What is being asked: Lines where the string "range" appears are to be copied from the entries below.

Stored data entries:
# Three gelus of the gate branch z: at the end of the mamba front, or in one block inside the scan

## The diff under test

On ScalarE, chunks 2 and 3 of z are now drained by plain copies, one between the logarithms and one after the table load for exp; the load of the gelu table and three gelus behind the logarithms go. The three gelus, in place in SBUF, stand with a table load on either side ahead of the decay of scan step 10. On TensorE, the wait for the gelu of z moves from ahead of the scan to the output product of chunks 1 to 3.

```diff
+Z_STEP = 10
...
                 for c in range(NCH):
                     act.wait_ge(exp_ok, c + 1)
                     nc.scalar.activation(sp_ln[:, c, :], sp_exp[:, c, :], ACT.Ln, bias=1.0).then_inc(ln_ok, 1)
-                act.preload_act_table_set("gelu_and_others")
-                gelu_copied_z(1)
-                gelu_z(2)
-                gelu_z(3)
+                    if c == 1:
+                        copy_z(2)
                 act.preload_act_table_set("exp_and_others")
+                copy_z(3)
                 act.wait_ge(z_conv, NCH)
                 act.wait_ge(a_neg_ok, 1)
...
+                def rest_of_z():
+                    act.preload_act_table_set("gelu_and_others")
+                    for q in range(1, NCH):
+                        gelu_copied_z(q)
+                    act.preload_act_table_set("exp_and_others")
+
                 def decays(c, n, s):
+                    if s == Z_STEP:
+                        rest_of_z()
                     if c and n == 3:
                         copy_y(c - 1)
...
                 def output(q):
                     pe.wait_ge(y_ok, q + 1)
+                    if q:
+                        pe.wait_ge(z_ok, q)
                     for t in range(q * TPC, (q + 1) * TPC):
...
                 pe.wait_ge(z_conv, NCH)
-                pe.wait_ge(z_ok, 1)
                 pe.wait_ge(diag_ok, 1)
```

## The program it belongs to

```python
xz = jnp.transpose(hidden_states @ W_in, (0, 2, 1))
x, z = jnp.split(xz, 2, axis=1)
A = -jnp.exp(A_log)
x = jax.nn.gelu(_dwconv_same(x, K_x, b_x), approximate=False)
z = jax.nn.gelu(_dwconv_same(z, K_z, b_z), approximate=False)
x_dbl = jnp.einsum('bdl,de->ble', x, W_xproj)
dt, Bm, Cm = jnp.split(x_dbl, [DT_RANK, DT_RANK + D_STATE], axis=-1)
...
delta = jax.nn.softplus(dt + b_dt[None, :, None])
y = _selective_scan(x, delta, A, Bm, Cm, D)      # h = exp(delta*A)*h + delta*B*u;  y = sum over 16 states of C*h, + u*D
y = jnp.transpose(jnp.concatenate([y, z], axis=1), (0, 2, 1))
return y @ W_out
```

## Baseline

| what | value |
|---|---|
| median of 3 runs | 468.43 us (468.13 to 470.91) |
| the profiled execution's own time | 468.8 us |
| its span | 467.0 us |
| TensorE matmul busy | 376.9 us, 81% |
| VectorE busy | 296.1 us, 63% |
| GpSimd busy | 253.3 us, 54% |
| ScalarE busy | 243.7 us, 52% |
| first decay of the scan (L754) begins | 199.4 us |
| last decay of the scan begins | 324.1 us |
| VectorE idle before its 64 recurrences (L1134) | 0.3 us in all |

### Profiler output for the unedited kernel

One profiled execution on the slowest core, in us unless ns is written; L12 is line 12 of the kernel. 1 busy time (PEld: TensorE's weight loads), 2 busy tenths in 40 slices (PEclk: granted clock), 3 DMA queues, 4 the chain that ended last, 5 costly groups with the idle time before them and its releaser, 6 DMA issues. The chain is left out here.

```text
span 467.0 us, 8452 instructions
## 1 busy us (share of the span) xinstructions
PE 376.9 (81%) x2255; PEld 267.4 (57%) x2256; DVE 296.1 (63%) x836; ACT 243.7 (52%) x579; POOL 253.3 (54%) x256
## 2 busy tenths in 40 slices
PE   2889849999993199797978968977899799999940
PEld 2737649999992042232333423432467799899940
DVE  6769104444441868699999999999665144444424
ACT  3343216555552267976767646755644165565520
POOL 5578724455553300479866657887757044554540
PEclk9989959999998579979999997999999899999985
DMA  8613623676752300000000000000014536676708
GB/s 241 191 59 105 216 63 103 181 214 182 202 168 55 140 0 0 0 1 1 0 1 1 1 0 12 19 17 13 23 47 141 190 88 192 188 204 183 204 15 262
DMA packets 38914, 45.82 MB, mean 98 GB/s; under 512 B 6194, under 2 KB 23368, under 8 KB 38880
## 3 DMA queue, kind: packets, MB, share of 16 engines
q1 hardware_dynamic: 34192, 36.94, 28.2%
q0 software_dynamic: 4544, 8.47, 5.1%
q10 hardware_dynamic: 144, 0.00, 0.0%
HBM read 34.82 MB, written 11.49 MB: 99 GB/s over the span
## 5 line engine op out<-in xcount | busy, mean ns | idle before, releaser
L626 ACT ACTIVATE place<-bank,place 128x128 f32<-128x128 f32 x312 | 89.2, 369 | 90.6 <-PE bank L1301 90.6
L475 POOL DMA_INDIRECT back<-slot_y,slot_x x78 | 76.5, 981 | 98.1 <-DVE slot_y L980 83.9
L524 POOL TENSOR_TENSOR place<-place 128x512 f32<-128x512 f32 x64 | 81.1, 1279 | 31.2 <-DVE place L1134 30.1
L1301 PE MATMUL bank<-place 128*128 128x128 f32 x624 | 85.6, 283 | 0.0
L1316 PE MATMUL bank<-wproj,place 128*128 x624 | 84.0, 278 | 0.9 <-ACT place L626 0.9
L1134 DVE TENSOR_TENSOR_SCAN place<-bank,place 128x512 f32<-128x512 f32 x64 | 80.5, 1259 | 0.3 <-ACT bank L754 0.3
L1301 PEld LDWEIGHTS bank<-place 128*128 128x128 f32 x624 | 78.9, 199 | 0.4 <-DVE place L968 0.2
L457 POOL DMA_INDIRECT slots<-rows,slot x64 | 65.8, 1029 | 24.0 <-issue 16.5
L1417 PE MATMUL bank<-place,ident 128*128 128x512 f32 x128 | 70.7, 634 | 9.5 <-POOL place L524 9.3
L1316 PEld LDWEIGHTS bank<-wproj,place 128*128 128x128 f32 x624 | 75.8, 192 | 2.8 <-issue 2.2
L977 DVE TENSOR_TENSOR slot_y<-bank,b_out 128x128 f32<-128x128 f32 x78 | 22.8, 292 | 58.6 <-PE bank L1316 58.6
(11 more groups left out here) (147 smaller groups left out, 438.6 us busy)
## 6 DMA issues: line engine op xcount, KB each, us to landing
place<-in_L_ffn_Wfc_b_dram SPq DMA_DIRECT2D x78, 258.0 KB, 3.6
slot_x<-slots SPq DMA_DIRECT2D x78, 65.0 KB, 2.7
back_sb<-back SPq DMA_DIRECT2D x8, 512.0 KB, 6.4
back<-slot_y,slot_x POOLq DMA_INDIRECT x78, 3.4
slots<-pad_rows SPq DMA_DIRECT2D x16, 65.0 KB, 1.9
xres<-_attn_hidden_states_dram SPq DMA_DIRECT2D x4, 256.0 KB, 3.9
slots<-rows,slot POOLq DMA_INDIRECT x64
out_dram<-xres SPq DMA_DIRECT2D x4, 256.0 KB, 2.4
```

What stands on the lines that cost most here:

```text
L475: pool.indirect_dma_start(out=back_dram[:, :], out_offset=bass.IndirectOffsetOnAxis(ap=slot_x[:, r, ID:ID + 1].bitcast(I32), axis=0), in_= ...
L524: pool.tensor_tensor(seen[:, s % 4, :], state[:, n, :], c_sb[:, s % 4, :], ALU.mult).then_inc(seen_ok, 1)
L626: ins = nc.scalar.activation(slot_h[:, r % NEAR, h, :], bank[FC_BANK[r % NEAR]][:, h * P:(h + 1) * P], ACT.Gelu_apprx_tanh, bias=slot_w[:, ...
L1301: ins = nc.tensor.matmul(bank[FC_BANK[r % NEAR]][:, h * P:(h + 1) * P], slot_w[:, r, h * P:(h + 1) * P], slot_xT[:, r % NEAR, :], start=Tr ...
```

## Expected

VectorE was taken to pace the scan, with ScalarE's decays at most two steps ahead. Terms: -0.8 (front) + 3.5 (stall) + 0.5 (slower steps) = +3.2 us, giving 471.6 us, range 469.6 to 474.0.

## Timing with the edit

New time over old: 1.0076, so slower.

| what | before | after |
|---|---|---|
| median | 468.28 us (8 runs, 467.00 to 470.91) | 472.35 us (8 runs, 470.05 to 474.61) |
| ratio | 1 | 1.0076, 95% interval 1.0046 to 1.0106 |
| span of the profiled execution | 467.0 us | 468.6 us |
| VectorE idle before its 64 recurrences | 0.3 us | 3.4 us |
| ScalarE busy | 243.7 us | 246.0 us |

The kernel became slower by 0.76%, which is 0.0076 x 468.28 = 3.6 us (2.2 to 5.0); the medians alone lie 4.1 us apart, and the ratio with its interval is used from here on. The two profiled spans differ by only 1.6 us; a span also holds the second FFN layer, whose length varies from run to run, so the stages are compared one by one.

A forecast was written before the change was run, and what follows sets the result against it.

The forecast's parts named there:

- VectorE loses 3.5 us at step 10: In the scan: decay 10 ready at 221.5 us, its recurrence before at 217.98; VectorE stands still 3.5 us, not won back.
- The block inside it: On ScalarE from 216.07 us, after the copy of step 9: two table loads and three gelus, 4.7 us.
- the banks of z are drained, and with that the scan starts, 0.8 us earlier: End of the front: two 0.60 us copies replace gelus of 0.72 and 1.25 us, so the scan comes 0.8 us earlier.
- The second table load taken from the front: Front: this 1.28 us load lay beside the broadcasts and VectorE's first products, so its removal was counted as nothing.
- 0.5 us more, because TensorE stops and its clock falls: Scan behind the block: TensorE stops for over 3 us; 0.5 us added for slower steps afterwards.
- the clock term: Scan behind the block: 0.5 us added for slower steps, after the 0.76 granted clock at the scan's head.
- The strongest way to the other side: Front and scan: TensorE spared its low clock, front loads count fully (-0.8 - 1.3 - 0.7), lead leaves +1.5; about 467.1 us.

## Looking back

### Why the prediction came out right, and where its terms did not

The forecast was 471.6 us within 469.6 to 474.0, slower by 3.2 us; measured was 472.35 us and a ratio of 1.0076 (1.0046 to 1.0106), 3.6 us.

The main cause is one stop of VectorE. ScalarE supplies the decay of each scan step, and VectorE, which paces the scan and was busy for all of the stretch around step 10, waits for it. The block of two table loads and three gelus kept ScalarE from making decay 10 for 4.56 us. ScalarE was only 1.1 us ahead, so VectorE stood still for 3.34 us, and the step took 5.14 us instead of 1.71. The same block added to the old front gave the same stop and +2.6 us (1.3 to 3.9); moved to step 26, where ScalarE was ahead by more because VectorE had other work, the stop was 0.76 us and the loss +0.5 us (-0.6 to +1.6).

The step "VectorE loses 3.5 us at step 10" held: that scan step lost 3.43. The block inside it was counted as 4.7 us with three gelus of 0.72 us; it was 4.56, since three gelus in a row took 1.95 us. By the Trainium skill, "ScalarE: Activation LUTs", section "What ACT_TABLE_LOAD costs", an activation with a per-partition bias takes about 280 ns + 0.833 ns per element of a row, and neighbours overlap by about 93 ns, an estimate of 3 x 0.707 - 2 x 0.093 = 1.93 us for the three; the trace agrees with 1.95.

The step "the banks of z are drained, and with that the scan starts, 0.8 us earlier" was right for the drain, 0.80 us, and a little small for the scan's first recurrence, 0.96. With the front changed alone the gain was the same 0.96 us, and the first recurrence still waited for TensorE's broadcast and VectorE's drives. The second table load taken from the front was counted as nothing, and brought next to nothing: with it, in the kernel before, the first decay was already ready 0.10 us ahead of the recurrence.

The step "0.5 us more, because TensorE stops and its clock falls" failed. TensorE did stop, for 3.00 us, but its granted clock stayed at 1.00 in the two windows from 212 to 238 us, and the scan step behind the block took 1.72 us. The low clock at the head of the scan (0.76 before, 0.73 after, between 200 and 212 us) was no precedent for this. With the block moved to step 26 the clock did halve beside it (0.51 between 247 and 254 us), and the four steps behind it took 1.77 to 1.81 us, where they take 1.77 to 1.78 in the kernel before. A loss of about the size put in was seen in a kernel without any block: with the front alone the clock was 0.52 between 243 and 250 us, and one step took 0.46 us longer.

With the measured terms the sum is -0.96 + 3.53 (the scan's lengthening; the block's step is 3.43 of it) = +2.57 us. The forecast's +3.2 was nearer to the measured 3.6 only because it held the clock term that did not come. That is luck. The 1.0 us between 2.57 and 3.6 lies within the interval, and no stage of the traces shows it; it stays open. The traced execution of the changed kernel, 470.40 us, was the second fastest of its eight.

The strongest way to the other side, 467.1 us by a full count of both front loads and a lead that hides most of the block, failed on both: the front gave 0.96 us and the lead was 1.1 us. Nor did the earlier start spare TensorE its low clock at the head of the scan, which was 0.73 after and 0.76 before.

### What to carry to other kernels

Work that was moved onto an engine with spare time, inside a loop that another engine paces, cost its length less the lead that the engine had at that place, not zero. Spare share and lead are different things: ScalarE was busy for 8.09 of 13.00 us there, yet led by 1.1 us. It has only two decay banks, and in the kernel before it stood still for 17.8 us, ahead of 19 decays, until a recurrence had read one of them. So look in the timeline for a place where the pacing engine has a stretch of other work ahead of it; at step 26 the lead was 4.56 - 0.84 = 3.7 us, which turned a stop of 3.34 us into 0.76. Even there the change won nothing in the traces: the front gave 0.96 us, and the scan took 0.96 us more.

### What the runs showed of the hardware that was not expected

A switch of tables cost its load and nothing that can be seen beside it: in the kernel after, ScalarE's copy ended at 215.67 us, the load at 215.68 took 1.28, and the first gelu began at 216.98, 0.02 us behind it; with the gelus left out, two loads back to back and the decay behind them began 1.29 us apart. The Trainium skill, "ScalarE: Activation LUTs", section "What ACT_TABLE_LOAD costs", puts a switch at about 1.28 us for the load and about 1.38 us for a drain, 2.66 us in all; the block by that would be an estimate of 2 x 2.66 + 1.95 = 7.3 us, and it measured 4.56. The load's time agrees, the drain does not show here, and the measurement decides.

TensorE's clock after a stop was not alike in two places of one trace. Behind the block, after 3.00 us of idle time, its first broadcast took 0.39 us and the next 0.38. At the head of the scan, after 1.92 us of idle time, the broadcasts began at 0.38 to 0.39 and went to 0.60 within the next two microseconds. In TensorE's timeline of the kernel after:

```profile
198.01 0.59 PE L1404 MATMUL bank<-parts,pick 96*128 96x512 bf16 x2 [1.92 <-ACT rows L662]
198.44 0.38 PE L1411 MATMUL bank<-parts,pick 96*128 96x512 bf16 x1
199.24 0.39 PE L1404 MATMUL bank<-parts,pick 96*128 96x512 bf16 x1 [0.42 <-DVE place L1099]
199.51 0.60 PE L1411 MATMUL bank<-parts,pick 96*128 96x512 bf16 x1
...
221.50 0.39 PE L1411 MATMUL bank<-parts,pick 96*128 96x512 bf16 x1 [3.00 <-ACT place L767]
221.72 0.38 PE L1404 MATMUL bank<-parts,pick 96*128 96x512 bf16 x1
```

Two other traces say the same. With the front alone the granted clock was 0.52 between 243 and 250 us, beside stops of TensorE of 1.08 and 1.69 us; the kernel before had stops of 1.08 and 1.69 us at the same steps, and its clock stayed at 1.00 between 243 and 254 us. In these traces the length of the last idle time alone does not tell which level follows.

Output for this task:
                 for c in range(NCH):
+                    for q in range(1, NCH):
                     for t in range(q * TPC, (q + 1) * TPC):
VectorE was taken to pace the scan, with ScalarE's decays at most two steps ahead. Terms: -0.8 (front) + 3.5 (stall) + 0.5 (slower steps) = +3.2 us, giving 471.6 us, range 469.6 to 474.0.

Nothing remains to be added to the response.